Go through the listing below and state how many of its lines include "POOL". Write only that number.

— Material shown —
•••

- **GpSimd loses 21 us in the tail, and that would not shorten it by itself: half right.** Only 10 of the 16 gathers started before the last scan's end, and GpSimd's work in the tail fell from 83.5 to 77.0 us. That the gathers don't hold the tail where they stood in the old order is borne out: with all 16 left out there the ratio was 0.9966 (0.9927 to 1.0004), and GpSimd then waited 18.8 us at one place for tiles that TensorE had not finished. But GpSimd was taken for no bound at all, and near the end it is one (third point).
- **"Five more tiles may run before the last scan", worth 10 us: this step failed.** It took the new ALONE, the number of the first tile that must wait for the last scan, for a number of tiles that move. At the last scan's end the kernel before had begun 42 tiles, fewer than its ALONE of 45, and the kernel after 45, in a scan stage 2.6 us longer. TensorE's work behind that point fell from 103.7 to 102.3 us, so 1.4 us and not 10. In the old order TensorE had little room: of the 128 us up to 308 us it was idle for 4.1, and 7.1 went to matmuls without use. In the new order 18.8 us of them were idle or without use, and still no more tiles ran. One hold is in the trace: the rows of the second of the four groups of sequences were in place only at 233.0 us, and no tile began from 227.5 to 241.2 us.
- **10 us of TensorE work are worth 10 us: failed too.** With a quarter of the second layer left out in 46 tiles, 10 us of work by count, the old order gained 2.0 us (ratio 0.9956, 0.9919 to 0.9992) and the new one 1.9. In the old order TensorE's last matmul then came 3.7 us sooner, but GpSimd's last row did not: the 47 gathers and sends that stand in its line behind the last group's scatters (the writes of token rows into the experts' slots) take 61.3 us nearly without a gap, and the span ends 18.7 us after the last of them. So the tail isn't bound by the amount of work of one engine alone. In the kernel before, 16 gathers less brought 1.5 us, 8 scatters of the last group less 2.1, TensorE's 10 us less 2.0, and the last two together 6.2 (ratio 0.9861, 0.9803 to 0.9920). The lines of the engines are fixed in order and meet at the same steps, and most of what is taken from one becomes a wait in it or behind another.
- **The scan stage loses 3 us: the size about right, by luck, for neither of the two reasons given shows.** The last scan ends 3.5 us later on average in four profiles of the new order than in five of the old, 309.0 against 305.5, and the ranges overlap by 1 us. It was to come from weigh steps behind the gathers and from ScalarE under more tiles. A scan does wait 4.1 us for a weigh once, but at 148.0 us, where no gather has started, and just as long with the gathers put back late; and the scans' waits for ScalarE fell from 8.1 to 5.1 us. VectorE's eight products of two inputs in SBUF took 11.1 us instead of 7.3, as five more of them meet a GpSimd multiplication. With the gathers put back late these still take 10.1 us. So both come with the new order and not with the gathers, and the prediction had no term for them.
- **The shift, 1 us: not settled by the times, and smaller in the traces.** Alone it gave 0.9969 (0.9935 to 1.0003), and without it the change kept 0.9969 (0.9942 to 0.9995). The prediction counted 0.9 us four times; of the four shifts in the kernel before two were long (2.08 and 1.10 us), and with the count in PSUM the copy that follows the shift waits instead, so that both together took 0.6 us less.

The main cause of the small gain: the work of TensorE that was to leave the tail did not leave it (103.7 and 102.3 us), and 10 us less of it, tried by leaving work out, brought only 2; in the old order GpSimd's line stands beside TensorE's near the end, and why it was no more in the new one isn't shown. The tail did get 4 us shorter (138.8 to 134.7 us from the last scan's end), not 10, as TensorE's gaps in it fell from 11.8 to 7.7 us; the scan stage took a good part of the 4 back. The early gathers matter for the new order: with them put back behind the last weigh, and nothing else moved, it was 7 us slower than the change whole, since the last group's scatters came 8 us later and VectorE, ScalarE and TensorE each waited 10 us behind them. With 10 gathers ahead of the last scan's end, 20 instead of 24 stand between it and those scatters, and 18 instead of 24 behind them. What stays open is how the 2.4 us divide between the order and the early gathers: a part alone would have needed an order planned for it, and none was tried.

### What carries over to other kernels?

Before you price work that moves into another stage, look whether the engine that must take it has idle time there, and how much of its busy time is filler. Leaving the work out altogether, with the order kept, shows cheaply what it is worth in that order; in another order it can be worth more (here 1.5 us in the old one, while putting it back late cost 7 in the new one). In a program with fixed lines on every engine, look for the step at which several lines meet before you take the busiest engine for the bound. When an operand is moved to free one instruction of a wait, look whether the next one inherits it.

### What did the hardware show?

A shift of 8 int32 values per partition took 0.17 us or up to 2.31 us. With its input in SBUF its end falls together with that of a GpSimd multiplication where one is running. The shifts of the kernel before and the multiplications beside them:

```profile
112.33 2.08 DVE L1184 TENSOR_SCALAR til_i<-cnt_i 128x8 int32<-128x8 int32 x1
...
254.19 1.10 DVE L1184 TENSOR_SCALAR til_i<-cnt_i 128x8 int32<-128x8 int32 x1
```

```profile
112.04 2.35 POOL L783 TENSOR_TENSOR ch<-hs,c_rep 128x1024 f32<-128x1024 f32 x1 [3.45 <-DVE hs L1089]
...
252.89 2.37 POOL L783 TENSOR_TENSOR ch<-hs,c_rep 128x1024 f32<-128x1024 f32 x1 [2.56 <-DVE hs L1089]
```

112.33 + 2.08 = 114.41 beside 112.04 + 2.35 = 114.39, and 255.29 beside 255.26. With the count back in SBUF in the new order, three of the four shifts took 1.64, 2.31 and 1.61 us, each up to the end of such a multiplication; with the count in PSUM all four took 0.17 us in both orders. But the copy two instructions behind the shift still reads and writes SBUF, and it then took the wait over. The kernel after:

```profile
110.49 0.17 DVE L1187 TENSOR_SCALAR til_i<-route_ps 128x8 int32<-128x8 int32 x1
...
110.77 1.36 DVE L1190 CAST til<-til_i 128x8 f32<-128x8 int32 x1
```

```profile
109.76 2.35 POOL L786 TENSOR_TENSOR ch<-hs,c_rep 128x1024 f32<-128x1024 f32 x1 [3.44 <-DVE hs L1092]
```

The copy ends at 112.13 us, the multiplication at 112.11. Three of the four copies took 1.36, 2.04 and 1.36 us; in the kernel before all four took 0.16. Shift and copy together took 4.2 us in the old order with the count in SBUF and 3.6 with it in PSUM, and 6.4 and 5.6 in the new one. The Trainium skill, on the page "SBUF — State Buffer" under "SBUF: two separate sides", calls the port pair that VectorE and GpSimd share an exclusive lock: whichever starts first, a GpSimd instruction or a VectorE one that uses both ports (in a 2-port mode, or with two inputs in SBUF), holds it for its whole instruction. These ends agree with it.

•••

— Output for this task —
3